**Work instructions**
From the entries below, retype only the lines from the one with "90.9 to 92.1." through the one with "prediction was right.**", exactly as written.

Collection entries

Start of Block

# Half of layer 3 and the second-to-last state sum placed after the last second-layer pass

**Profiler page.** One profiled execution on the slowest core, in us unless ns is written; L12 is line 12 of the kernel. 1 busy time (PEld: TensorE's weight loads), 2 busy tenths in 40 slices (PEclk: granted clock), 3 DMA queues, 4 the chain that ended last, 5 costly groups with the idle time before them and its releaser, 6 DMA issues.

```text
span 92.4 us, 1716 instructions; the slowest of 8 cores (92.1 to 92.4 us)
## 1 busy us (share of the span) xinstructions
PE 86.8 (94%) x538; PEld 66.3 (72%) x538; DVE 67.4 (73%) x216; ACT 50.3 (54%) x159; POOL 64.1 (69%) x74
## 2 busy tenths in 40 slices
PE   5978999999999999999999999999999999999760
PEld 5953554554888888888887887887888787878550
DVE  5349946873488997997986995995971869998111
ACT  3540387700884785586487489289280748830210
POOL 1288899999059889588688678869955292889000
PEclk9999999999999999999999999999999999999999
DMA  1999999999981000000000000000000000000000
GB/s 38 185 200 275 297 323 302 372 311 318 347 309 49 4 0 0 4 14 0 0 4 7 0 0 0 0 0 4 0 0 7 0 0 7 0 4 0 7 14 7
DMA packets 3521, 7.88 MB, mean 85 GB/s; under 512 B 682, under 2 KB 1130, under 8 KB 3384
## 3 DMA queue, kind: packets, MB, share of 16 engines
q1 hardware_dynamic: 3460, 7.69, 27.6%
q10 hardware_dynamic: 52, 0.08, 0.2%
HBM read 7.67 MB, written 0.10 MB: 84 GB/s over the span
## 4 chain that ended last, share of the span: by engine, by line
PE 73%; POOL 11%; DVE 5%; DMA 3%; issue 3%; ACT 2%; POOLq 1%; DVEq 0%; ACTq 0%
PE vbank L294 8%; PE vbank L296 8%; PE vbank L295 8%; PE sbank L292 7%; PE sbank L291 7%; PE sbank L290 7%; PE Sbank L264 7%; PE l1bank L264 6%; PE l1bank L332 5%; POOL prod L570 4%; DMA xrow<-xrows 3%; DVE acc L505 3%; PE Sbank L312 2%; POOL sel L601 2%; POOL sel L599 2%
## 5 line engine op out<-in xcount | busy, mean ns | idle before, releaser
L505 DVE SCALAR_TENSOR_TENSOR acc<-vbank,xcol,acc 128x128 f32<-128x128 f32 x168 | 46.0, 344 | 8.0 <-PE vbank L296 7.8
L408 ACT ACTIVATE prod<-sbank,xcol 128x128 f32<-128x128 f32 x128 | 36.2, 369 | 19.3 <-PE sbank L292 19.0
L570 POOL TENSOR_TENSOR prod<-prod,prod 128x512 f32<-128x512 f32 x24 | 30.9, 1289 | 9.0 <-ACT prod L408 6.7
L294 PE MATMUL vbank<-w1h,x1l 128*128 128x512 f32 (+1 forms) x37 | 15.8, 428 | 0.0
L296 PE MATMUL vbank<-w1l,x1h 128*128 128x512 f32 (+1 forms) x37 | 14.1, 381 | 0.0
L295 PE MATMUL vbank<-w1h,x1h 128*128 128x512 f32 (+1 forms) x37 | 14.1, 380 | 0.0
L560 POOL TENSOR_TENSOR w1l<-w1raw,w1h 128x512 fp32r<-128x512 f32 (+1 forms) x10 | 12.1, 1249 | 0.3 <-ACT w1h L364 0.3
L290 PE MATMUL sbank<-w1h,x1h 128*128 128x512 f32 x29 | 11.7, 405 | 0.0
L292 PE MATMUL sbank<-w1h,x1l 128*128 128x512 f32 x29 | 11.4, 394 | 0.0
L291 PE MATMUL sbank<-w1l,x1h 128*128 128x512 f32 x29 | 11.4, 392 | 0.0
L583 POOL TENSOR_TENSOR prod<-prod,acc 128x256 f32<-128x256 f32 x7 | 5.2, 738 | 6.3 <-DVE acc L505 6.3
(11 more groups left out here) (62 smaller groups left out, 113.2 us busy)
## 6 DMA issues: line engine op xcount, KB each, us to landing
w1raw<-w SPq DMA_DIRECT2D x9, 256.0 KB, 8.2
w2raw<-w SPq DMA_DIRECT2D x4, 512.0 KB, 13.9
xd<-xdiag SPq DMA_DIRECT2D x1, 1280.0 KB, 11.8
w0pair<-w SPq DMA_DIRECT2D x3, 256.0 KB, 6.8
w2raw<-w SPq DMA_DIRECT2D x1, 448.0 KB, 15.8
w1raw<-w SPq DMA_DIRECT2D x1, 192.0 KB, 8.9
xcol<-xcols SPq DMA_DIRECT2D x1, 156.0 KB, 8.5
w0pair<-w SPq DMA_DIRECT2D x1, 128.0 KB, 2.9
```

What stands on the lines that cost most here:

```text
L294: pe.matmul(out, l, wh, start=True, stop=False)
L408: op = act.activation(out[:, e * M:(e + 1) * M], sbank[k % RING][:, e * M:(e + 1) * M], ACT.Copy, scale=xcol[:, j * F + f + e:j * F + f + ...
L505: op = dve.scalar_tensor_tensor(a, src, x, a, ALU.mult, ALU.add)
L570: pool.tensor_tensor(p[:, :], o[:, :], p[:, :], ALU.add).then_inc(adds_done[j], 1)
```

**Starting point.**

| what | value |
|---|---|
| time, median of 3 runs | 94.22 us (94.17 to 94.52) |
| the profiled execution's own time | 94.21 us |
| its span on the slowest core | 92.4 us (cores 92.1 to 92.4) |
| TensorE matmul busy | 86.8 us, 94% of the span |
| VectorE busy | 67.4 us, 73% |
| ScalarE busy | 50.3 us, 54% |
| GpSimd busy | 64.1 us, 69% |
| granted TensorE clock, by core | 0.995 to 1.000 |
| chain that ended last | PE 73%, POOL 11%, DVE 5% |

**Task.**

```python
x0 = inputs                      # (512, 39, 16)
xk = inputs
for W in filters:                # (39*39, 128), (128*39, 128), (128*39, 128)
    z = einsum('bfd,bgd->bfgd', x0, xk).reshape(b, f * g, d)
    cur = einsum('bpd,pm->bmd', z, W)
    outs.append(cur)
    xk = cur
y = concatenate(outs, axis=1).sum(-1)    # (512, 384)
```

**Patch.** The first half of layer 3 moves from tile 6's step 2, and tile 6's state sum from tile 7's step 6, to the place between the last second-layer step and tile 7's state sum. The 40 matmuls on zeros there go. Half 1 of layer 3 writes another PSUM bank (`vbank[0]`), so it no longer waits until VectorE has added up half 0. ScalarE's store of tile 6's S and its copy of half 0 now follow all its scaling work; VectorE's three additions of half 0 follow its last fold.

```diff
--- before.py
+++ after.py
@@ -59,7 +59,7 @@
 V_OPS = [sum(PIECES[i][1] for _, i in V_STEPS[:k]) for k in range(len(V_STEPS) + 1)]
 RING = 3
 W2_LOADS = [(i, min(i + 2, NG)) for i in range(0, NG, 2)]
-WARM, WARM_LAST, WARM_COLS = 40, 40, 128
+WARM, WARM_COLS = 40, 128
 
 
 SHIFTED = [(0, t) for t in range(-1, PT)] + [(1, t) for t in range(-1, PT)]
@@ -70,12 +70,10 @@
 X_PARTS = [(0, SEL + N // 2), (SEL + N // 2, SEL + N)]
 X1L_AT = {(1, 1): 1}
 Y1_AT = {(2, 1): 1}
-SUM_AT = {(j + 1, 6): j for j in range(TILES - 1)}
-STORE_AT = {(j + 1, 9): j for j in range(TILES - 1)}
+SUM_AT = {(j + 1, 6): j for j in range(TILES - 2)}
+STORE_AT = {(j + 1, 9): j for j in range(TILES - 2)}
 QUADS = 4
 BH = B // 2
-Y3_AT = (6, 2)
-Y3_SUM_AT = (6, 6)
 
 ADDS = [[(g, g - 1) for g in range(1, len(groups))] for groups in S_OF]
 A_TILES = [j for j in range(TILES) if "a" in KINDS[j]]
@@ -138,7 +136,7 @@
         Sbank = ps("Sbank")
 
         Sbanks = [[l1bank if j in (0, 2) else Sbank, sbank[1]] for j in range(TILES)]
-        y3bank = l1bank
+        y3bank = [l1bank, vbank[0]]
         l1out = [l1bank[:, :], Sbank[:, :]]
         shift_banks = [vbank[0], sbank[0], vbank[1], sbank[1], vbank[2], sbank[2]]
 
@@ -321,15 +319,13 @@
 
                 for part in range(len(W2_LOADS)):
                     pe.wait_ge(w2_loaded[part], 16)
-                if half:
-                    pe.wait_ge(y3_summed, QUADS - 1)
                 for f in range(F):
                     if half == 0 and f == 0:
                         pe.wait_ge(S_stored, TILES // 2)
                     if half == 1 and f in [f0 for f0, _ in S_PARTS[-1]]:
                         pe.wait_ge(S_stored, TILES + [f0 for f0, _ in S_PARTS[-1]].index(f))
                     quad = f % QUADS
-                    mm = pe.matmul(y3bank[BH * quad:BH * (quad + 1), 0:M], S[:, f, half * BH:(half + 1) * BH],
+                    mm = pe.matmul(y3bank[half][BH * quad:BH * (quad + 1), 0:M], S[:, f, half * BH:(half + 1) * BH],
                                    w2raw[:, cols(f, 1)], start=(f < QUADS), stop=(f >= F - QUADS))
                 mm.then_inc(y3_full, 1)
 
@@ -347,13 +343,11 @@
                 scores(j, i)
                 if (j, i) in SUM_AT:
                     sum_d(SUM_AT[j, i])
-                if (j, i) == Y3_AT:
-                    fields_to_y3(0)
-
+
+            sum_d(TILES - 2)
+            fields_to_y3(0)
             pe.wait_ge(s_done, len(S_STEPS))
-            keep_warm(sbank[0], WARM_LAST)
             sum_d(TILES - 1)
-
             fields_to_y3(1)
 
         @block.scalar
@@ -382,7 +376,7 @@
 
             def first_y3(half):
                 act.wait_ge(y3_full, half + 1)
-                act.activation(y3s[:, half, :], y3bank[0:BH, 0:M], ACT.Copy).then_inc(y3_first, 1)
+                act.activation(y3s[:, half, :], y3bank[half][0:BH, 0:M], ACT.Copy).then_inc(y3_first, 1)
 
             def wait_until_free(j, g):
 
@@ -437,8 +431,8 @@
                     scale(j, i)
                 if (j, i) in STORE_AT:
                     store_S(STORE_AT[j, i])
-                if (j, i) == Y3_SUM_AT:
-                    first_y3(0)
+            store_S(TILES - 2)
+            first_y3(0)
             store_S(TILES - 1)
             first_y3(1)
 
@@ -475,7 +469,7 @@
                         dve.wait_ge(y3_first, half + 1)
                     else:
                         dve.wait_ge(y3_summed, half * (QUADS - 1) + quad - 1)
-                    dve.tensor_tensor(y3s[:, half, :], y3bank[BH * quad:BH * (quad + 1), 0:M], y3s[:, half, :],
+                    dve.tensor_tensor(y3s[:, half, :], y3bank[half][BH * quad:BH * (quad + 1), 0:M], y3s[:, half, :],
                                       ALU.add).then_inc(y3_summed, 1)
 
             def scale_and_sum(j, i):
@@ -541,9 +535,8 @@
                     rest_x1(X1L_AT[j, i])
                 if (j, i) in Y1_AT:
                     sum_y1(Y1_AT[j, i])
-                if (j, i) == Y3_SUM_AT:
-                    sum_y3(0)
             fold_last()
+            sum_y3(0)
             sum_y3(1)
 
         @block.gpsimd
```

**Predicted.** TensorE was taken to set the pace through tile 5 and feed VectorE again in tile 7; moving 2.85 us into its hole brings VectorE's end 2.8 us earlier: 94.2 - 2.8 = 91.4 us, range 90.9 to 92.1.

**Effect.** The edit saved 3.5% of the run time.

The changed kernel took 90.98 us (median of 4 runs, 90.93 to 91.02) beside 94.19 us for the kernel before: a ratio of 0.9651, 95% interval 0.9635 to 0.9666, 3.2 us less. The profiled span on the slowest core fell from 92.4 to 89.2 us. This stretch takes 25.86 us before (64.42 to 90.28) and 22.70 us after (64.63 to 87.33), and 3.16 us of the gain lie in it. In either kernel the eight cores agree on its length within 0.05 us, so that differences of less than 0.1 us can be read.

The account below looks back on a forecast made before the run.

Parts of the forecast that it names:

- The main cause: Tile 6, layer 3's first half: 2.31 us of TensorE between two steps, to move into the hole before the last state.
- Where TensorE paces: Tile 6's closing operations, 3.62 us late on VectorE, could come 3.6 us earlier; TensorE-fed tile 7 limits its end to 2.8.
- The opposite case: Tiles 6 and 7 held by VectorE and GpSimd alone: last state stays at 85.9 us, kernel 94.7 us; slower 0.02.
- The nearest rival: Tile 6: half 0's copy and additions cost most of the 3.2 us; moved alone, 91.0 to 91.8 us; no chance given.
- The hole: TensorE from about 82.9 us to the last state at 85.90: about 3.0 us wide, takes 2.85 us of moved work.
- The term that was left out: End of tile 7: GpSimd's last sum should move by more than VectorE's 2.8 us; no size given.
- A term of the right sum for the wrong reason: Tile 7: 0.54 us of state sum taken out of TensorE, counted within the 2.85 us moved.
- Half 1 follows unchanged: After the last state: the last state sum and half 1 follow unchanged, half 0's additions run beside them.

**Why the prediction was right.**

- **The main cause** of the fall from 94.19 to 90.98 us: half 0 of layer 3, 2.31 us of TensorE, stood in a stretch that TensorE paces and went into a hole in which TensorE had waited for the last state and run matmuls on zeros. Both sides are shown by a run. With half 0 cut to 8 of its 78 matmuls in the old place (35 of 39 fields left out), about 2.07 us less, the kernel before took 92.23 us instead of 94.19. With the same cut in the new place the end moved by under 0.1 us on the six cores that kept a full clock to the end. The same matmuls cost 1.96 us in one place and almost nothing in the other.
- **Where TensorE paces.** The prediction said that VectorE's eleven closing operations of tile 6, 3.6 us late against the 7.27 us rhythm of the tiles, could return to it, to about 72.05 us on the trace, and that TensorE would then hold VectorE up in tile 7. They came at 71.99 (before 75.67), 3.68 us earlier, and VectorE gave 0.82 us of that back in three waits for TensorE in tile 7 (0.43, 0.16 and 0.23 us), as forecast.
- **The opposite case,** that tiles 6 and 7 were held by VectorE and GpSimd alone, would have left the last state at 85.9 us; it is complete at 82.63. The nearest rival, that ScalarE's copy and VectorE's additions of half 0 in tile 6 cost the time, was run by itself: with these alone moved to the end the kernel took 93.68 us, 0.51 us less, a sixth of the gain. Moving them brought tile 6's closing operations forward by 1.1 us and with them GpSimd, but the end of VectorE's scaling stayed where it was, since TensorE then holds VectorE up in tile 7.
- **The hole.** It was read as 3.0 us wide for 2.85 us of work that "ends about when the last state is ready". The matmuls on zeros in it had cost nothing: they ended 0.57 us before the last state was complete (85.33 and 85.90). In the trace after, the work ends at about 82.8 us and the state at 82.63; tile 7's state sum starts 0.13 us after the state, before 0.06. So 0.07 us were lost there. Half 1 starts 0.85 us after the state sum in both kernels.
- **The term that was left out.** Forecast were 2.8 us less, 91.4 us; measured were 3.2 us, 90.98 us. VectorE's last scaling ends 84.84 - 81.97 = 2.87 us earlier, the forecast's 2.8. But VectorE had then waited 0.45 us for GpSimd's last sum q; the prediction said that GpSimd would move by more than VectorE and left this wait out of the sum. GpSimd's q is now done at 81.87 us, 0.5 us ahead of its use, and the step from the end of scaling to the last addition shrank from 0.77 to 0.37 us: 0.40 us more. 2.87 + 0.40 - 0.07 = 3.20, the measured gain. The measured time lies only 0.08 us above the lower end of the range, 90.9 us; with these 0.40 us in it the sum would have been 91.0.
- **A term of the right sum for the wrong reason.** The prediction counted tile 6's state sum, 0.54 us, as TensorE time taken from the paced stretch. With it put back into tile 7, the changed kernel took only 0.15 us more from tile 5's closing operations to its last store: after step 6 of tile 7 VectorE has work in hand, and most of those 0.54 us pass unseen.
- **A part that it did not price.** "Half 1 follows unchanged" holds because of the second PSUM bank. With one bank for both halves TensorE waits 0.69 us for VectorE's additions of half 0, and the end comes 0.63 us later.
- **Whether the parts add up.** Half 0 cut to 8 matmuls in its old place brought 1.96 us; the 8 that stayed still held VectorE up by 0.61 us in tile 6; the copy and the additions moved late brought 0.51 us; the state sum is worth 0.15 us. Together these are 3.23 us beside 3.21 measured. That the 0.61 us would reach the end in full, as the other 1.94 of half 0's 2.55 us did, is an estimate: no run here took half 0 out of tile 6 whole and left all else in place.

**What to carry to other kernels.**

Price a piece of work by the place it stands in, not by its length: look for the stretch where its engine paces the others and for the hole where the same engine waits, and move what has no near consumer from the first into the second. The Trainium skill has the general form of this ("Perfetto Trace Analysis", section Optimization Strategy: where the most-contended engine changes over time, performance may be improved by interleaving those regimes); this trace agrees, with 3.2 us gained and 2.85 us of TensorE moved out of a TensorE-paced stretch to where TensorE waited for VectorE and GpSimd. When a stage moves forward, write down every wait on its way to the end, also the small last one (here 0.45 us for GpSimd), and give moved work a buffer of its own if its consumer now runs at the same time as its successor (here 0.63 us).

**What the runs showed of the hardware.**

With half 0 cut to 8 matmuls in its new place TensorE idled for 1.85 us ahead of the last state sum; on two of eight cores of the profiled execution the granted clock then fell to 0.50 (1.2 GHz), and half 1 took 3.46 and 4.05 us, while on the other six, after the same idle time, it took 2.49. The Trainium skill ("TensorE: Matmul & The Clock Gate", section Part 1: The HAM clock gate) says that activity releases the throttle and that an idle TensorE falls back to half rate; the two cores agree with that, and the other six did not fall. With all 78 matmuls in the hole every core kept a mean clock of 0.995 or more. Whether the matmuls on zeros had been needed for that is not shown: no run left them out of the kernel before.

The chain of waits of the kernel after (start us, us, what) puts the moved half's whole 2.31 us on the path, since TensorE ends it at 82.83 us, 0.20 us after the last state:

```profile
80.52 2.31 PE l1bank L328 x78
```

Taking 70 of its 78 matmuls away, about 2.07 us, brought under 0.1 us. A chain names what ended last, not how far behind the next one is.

End of Block

**Completed exercise**
**Predicted.** TensorE was taken to set the pace through tile 5 and feed VectorE again in tile 7; moving 2.85 us into its hole brings VectorE's end 2.8 us earlier: 94.2 - 2.8 = 91.4 us, range 90.9 to 92.1.

**Effect.** The edit saved 3.5% of the run time.

The changed kernel took 90.98 us (median of 4 runs, 90.93 to 91.02) beside 94.19 us for the kernel before: a ratio of 0.9651, 95% interval 0.9635 to 0.9666, 3.2 us less. The profiled span on the slowest core fell from 92.4 to 89.2 us. This stretch takes 25.86 us before (64.42 to 90.28) and 22.70 us after (64.63 to 87.33), and 3.16 us of the gain lie in it. In either kernel the eight cores agree on its length within 0.05 us, so that differences of less than 0.1 us can be read.

The account below looks back on a forecast made before the run.

Parts of the forecast that it names:

- The main cause: Tile 6, layer 3's first half: 2.31 us of TensorE between two steps, to move into the hole before the last state.
- Where TensorE paces: Tile 6's closing operations, 3.62 us late on VectorE, could come 3.6 us earlier; TensorE-fed tile 7 limits its end to 2.8.
- The opposite case: Tiles 6 and 7 held by VectorE and GpSimd alone: last state stays at 85.9 us, kernel 94.7 us; slower 0.02.
- The nearest rival: Tile 6: half 0's copy and additions cost most of the 3.2 us; moved alone, 91.0 to 91.8 us; no chance given.
- The hole: TensorE from about 82.9 us to the last state at 85.90: about 3.0 us wide, takes 2.85 us of moved work.
- The term that was left out: End of tile 7: GpSimd's last sum should move by more than VectorE's 2.8 us; no size given.
- A term of the right sum for the wrong reason: Tile 7: 0.54 us of state sum taken out of TensorE, counted within the 2.85 us moved.
- Half 1 follows unchanged: After the last state: the last state sum and half 1 follow unchanged, half 0's additions run beside them.

**Why the prediction was right.**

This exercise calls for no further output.